Work instruction -
Reproduce the top of the data verbatim, through and including the line that contains "return jax.nn.silu(x)".

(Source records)
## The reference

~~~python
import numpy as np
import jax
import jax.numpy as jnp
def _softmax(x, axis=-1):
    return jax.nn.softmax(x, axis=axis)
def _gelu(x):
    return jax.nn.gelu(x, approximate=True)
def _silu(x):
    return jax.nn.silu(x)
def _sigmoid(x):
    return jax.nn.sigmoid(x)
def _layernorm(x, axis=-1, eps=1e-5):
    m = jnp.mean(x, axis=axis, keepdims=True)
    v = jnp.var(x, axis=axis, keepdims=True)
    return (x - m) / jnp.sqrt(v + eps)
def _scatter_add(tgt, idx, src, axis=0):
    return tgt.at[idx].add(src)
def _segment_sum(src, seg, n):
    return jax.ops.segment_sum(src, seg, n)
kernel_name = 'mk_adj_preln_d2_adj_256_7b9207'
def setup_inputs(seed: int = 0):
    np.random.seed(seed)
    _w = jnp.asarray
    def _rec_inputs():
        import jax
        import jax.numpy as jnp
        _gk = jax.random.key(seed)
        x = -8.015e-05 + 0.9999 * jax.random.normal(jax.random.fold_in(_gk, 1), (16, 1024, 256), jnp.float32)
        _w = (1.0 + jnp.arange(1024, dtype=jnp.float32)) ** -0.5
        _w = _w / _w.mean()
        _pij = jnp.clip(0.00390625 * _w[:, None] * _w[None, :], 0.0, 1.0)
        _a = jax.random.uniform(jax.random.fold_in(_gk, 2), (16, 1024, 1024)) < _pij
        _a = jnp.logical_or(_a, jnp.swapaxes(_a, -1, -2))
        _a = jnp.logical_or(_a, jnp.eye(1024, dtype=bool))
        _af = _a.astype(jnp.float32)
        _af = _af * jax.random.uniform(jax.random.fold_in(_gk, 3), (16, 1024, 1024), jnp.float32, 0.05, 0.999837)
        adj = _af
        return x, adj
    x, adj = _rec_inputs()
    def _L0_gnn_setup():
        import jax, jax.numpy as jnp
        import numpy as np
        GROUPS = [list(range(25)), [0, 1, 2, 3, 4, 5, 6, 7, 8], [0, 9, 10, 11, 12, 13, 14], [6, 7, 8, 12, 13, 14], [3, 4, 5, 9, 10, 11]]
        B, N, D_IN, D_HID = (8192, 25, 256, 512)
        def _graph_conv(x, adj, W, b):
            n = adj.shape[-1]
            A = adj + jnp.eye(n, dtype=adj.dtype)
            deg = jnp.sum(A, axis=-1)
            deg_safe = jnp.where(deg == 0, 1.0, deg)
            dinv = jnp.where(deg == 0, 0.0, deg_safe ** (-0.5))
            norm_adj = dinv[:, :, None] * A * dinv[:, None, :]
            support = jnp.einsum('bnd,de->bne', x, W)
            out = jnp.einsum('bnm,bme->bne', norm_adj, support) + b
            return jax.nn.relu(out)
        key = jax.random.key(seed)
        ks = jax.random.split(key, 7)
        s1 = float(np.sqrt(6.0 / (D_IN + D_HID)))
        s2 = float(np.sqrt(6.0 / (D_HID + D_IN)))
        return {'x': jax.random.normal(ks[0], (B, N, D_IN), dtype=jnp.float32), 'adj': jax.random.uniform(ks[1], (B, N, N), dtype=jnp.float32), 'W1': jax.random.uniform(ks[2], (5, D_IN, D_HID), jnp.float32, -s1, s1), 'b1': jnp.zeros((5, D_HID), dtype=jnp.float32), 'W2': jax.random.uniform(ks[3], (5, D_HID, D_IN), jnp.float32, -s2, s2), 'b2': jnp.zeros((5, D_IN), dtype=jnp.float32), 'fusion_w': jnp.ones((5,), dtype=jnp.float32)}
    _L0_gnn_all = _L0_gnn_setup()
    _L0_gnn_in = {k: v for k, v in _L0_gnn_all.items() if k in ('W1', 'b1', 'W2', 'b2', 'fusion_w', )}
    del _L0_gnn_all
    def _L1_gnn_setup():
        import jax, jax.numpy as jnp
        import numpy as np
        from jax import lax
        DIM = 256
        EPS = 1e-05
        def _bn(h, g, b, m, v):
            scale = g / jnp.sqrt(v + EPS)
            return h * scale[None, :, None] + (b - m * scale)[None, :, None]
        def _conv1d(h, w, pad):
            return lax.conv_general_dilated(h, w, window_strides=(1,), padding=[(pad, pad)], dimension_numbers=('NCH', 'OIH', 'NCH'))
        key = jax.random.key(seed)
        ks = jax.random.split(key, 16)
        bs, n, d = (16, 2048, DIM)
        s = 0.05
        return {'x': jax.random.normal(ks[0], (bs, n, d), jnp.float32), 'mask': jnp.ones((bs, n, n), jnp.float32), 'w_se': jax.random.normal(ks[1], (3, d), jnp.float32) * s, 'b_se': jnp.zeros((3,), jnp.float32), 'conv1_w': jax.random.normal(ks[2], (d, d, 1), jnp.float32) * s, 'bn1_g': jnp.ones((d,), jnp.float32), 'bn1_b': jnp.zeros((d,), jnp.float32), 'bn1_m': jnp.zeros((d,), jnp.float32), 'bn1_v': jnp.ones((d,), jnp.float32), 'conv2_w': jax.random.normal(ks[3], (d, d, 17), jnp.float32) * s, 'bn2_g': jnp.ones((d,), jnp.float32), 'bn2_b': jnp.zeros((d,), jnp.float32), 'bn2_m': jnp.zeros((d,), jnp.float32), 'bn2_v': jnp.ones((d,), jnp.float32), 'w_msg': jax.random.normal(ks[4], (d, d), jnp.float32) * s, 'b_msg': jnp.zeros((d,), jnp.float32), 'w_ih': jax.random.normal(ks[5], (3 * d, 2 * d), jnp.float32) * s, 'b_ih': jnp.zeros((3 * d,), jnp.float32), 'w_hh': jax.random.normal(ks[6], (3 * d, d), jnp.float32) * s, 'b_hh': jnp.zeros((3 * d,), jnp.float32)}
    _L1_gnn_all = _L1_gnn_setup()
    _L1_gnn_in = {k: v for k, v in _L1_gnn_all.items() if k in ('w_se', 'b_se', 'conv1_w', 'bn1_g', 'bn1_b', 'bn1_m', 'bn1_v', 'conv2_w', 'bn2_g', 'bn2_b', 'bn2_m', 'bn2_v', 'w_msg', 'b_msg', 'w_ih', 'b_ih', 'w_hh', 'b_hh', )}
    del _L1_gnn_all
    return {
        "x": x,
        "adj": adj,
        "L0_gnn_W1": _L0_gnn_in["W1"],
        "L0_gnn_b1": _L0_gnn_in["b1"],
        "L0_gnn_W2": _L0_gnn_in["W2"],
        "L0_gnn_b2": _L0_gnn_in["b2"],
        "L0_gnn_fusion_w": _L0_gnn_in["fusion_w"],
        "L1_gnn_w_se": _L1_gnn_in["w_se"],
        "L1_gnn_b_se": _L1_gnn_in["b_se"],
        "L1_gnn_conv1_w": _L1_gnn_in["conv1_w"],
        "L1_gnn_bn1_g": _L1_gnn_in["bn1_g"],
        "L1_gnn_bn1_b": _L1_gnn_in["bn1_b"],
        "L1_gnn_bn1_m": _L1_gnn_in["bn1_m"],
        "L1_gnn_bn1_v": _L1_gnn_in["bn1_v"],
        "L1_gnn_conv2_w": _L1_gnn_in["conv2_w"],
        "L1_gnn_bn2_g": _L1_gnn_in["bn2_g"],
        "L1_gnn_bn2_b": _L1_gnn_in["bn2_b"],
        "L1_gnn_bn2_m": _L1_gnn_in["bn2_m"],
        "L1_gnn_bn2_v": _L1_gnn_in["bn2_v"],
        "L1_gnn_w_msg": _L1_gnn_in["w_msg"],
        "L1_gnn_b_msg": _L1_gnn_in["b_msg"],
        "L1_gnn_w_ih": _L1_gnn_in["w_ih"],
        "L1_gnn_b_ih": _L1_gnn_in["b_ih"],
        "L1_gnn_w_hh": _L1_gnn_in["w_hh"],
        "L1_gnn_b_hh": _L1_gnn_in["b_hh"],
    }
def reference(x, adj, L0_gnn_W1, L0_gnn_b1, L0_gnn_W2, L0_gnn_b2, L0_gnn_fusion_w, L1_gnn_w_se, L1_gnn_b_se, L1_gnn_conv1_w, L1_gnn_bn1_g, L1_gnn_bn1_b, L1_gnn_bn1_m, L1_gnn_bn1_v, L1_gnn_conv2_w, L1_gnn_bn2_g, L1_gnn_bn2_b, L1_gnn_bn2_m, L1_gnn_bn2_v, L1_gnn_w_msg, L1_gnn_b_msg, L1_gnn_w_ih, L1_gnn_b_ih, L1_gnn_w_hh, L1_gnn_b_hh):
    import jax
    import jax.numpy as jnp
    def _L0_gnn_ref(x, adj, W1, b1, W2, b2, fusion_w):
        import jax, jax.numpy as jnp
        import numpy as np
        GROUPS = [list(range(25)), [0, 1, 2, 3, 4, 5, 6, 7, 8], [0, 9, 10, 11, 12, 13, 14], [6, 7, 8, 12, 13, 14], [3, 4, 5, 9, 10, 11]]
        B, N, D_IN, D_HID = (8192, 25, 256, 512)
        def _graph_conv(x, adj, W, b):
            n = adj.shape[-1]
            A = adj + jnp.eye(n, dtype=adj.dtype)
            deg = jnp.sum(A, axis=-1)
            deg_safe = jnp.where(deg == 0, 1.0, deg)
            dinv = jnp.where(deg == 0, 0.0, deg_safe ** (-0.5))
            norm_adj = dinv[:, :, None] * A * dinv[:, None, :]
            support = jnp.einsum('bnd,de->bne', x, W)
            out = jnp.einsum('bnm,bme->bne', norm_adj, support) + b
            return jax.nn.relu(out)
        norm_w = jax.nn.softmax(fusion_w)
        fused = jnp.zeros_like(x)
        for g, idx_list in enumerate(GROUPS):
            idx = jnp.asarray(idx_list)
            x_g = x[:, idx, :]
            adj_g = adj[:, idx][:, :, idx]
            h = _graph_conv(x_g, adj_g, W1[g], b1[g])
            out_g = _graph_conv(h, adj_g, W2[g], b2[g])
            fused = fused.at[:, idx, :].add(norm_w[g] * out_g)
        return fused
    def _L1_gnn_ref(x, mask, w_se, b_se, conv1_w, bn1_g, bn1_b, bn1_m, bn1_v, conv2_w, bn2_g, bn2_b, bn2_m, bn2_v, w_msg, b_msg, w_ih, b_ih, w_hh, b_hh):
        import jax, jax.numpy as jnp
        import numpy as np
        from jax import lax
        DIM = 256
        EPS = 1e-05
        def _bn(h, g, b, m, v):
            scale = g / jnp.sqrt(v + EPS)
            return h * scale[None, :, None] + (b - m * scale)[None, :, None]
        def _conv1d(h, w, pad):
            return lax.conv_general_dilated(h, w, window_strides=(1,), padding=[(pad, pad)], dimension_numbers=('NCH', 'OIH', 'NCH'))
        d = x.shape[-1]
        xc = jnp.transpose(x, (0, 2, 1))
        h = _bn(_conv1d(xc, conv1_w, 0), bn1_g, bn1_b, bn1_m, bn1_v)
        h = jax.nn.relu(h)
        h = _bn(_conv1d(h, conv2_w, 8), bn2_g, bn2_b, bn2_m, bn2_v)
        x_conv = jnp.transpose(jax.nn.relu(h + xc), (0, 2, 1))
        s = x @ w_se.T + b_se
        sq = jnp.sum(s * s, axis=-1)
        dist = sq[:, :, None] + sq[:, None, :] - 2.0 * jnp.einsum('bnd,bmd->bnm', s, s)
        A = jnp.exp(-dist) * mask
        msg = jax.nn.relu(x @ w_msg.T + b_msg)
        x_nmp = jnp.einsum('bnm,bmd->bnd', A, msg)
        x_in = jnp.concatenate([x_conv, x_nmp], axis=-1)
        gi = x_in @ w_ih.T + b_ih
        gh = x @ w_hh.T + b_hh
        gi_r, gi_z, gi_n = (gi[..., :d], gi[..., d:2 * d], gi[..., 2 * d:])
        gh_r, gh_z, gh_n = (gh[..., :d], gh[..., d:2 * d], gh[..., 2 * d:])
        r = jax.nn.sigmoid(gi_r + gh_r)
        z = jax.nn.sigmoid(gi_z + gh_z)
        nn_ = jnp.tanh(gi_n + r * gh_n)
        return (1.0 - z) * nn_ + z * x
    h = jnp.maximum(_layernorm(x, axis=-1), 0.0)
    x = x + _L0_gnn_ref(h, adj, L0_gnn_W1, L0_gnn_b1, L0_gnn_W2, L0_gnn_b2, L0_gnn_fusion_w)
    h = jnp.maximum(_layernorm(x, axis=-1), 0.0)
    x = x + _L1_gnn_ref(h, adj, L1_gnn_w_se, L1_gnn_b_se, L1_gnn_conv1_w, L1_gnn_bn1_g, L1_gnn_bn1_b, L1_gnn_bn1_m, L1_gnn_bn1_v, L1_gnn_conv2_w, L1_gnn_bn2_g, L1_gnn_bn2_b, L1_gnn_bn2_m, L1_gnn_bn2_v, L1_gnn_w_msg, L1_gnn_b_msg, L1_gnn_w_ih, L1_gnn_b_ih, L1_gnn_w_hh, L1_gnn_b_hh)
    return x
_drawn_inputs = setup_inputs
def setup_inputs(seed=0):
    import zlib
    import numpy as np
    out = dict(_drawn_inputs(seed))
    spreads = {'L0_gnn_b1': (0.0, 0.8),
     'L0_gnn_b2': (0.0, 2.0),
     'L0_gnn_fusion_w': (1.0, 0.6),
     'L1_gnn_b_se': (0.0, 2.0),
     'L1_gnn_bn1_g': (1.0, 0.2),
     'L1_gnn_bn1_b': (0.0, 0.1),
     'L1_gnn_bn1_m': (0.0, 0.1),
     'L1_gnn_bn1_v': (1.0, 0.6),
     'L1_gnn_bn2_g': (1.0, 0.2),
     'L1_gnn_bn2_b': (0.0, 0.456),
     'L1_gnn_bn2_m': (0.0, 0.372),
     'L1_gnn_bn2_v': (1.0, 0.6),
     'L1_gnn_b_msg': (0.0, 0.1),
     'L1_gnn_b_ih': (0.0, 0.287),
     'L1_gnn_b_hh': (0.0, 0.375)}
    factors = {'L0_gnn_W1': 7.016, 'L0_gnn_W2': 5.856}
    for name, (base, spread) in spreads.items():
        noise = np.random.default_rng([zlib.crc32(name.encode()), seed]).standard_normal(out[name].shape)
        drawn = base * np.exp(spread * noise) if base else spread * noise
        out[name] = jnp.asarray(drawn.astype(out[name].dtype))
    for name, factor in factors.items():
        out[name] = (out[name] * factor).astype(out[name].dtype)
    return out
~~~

Answer to this exercise -
## The reference

~~~python
import numpy as np
import jax
import jax.numpy as jnp
def _softmax(x, axis=-1):
    return jax.nn.softmax(x, axis=axis)
def _gelu(x):
    return jax.nn.gelu(x, approximate=True)
def _silu(x):
    return jax.nn.silu(x)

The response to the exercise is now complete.